Benveniste retomou a questão para afirmar: «Na medida em que as categorias de
Aristóteles se reconhecem válidas para o pensamento, revelam-se como a
transposição das categorias de língua. É o que se pode dizer que delimita e
organiza o que se pode pensar» (Problèmes de linguistique générale, Paris,
Gallimard, 1966, p. 70).
Tal
como Kant não foi o primeiro a procurar uma ordem das categorias (contra o seu
pretendido carácter rapsódico), a questão das relações das categorias à língua,
ao pensamento, mas também ao real, não nasceu com Trendelenburg. Uma tal
questão ritma a história da receção das categorias. A exegese neoplatónica
grega fornece a moldura: as categorias serão palavras, conceitos, ou coisas?

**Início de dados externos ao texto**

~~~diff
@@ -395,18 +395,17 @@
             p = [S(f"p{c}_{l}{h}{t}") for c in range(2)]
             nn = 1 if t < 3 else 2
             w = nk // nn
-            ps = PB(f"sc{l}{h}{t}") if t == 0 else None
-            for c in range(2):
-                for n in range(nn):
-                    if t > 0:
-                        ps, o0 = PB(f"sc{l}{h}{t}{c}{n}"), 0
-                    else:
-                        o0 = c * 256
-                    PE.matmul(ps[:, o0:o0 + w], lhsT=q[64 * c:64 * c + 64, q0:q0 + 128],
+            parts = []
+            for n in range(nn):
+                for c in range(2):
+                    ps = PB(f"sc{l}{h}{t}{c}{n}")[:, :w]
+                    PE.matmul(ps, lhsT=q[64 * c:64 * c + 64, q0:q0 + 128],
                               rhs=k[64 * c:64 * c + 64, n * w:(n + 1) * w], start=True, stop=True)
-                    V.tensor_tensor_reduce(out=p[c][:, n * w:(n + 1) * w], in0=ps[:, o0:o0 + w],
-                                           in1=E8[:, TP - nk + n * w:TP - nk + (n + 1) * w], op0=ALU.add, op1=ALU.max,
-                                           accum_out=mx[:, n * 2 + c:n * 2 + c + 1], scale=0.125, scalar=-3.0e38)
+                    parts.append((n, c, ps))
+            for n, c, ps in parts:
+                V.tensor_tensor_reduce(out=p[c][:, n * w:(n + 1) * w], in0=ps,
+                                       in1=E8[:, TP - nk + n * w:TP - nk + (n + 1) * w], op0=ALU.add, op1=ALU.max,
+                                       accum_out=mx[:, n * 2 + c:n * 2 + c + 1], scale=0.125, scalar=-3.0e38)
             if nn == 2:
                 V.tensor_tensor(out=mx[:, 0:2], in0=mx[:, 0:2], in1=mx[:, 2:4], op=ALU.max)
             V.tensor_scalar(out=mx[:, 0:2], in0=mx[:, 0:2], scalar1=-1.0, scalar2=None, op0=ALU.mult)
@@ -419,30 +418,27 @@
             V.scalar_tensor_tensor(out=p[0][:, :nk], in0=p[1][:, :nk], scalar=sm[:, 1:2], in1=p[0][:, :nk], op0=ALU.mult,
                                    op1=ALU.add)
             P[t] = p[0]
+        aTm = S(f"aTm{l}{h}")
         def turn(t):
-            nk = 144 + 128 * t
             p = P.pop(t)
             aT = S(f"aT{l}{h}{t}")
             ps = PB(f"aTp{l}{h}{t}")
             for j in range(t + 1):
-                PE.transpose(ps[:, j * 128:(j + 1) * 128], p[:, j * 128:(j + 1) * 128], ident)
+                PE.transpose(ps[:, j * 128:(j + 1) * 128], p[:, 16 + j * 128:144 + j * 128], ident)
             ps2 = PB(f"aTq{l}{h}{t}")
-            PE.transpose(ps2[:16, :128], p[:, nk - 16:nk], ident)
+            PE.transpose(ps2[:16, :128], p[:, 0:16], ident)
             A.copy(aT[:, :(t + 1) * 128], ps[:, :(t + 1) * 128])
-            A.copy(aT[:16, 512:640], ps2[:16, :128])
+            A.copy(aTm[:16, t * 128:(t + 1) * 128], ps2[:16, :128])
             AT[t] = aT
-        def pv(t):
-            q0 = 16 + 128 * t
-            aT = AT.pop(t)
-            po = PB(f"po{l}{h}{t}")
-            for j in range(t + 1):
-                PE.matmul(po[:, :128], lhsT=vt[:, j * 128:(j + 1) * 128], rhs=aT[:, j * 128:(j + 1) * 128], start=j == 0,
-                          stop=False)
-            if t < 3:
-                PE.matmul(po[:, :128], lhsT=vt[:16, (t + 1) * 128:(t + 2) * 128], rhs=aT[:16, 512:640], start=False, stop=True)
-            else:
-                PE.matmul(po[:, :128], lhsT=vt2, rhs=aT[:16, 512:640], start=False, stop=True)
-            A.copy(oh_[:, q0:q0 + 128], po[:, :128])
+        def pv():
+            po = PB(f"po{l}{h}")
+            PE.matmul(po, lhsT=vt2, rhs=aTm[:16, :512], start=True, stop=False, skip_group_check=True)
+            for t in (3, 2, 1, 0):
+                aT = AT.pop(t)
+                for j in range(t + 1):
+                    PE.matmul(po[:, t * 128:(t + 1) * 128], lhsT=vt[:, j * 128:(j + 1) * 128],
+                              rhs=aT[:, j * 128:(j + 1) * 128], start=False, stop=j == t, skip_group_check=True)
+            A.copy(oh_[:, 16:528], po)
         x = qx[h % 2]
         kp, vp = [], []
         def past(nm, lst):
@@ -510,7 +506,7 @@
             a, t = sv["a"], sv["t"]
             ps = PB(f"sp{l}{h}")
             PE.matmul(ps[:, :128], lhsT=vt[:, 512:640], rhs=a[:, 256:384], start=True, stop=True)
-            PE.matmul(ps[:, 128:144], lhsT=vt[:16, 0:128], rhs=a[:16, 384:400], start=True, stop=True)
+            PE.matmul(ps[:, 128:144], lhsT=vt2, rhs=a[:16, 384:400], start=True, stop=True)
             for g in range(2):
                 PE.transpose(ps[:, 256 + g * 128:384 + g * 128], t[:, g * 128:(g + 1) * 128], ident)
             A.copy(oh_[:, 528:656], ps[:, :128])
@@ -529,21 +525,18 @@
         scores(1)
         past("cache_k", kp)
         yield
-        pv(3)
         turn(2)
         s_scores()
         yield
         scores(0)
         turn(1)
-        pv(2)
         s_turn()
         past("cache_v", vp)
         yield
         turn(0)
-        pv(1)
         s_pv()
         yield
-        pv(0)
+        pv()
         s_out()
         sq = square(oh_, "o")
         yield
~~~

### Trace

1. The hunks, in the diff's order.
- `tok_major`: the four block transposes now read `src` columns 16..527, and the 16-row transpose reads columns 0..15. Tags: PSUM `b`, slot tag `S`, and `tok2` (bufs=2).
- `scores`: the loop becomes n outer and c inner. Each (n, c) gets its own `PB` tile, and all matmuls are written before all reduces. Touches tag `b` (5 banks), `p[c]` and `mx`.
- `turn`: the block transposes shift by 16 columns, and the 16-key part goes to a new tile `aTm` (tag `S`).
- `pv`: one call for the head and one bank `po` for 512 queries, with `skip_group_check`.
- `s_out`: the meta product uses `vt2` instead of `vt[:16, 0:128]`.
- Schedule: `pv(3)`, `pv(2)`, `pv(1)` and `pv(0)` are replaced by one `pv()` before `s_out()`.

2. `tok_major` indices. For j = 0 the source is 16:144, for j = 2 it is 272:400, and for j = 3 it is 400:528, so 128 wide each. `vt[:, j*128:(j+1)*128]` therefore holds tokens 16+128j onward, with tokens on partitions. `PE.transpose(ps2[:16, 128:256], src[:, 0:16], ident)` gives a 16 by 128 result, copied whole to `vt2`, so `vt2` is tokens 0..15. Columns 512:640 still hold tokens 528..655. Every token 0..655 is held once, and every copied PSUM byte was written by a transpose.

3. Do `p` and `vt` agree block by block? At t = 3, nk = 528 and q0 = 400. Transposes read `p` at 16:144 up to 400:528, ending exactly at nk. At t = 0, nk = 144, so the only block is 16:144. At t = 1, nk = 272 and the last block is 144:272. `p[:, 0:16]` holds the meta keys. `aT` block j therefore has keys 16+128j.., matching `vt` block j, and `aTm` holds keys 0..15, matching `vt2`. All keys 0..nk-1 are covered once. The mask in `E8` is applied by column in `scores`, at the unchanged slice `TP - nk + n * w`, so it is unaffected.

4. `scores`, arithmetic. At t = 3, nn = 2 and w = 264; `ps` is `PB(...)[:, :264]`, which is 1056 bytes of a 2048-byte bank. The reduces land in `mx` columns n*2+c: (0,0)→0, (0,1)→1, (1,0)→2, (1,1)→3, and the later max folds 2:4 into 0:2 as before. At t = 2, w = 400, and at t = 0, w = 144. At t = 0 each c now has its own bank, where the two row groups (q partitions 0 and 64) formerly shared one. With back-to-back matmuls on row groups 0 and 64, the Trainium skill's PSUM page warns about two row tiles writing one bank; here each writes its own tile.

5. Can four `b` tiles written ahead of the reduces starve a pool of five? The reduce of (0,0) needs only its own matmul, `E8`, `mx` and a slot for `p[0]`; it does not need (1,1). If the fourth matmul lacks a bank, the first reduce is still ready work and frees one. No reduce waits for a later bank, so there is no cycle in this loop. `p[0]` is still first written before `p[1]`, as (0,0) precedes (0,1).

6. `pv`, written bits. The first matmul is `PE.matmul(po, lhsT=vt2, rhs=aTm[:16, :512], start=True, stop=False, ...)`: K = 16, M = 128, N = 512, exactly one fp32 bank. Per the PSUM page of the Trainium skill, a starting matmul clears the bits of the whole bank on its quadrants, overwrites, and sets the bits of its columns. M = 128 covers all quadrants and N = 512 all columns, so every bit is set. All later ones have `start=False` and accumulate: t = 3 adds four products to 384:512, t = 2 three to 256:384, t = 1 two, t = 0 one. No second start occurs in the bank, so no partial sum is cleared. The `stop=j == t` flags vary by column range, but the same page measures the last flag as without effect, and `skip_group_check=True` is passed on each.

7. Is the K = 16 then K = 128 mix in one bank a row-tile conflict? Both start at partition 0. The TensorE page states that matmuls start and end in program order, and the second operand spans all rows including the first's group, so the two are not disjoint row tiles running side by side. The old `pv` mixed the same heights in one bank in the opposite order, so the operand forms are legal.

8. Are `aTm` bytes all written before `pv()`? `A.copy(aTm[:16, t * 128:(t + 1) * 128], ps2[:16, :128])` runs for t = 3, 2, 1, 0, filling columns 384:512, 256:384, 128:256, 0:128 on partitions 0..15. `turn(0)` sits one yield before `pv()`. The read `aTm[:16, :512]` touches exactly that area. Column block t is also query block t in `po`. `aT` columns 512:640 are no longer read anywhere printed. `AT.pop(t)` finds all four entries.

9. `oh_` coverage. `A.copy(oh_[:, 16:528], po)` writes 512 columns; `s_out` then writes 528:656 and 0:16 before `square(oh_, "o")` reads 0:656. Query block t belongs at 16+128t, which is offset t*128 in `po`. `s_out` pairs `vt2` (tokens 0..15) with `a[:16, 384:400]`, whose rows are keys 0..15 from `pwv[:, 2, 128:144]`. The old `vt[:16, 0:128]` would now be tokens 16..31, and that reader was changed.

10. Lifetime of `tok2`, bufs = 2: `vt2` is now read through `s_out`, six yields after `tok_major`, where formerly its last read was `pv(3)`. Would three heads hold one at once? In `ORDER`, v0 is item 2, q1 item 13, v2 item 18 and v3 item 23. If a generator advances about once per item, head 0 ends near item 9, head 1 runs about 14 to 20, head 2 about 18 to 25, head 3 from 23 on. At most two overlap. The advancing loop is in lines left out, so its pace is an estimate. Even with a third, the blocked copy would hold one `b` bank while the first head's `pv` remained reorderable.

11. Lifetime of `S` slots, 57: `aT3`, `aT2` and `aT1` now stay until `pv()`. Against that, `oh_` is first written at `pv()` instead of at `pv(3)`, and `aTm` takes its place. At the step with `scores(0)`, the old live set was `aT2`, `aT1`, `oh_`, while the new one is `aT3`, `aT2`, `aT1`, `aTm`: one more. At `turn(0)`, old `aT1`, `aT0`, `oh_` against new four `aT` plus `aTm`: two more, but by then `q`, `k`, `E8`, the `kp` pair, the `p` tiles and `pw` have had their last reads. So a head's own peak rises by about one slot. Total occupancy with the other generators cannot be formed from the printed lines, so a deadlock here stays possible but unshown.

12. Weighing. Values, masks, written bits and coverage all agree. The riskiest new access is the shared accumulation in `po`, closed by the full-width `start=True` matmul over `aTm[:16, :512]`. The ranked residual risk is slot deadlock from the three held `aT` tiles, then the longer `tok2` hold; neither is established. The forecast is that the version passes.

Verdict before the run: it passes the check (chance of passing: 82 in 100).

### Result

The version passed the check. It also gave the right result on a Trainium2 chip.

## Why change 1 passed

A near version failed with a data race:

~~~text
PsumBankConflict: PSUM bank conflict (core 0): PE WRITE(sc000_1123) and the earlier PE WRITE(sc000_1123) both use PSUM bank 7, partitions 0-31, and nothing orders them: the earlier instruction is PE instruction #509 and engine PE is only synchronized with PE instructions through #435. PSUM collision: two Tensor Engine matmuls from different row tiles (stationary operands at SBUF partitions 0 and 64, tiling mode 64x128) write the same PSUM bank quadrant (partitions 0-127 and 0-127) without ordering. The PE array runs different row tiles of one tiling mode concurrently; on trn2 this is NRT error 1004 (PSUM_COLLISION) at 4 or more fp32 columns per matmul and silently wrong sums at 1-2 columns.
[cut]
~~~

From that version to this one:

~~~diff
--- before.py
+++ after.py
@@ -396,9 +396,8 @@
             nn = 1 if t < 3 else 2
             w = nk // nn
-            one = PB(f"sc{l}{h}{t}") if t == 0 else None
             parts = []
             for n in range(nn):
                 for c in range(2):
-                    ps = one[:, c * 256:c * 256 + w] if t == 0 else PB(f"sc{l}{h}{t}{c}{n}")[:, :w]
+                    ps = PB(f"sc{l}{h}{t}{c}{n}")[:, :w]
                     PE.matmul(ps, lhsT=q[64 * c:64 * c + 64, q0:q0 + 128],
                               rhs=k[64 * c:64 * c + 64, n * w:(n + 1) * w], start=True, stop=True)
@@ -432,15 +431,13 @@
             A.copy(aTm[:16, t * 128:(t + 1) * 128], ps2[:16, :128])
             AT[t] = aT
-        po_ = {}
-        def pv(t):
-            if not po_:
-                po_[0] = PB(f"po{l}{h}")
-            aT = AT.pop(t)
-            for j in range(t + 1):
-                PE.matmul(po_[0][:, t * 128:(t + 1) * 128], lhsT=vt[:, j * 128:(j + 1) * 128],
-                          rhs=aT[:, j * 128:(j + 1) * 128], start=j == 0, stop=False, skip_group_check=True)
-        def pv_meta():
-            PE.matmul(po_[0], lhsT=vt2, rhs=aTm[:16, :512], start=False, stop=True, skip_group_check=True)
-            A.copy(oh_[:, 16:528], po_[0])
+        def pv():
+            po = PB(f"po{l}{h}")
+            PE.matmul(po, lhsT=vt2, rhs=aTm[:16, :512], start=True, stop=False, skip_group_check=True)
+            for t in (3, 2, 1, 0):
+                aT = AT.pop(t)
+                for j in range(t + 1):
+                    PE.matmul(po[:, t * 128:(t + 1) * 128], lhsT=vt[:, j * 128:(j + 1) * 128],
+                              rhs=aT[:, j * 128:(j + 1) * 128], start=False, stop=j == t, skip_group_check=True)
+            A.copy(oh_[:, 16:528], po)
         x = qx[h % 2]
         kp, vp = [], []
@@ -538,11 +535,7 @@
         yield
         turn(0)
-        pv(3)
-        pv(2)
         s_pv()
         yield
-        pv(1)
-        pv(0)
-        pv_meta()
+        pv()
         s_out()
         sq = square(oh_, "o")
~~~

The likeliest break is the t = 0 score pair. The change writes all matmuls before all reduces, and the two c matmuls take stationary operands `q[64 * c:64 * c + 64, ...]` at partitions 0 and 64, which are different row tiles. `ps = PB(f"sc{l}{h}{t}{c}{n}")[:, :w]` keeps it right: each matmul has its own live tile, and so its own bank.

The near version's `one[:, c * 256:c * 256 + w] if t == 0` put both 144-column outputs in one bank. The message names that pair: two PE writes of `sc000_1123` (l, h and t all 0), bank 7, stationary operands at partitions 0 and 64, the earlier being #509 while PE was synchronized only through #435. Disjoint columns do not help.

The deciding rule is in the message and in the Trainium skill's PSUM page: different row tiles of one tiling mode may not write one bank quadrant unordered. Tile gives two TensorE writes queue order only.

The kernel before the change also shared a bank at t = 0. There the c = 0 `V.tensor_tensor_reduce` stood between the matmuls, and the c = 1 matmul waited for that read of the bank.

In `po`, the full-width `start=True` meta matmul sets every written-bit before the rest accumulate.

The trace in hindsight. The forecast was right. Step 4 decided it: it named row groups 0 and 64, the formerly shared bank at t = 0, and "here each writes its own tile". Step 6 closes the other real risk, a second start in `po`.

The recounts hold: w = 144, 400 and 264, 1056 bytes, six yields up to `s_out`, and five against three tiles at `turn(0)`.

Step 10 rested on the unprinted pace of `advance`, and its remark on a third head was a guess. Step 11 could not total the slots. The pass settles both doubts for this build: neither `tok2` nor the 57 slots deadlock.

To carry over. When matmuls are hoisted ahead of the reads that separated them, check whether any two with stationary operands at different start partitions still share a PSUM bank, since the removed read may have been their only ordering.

Não é necessário enfatizar uma resposta, em detrimento das outras: as
categorias não seriam de facto, como nos convida a pensar Simplício, palavras
significando conceitos, e remetendo a coisas?
O
presente caderno pretende esclarecer a tese de Trendelenburg, retomando uma
certa história das categorias que aí vê uma fala (une parole) sobre o ser. Mais
do que [338] uma alternativa entre
categorias da língua e categorias do pensamento, as categorias confronta-nos,
para além das palavras que as dizem, com uma certa maneira de perspetivar o
real. As contribuições que vamos ler propõem examinar a maneira como as
categorias não se deixaram reduzir à determinação linguística que as viu
nascer. Atentos à linguagem na qual se dizem as categorias, os autores (dos
trabalhos deste caderno) encontraram-se confrontados com o problema da língua
das categorias. As categorias aristotélicas, assim traduzidas em diversas
línguas e de diversas maneiras, não se poderiam deixar restringir à língua
grega que as viu nascer. O seu confronto com a gramática conduziu de facto a
exibir uma dimensão inteligível das categorias, irredutível a factos da
linguagem.
Num
quadro teológico, ou na juntura da lógica e da metafísica, a doutrina das
categorias viu-se retomada para apreender o que é nas suas diferentes facetas.
Veremos em Bizâncio Photius servir-se das categorias para pensar a predicação
da humanidade a tal homem singular, tal como [a predicação] da divindade a
Deus. Examinaremos, no território do Islão, a retoma de um questionamento
neoplatónico acerca da simplicidade ou composição das dez categorias.
Descobriremos igualmente um reinvestimento da doutrina das categorias
promovendo o conceito de «coisa» para apreender o que é. Perspetivaremos, em
terra latina, uma reflexão sobre a dimensão lógica ou metafísica da ciência
categorial. Prestaremos atenção, na Inglaterra do séc. XVIII, à retoma de um
questionamento categorial para combater o inatismo de Locke e afirmar a
atividade do espírito. Consideraremos de seguida as múltiplas maneiras
propostas por Brentano para pensar as categorias e constituir uma ontologia.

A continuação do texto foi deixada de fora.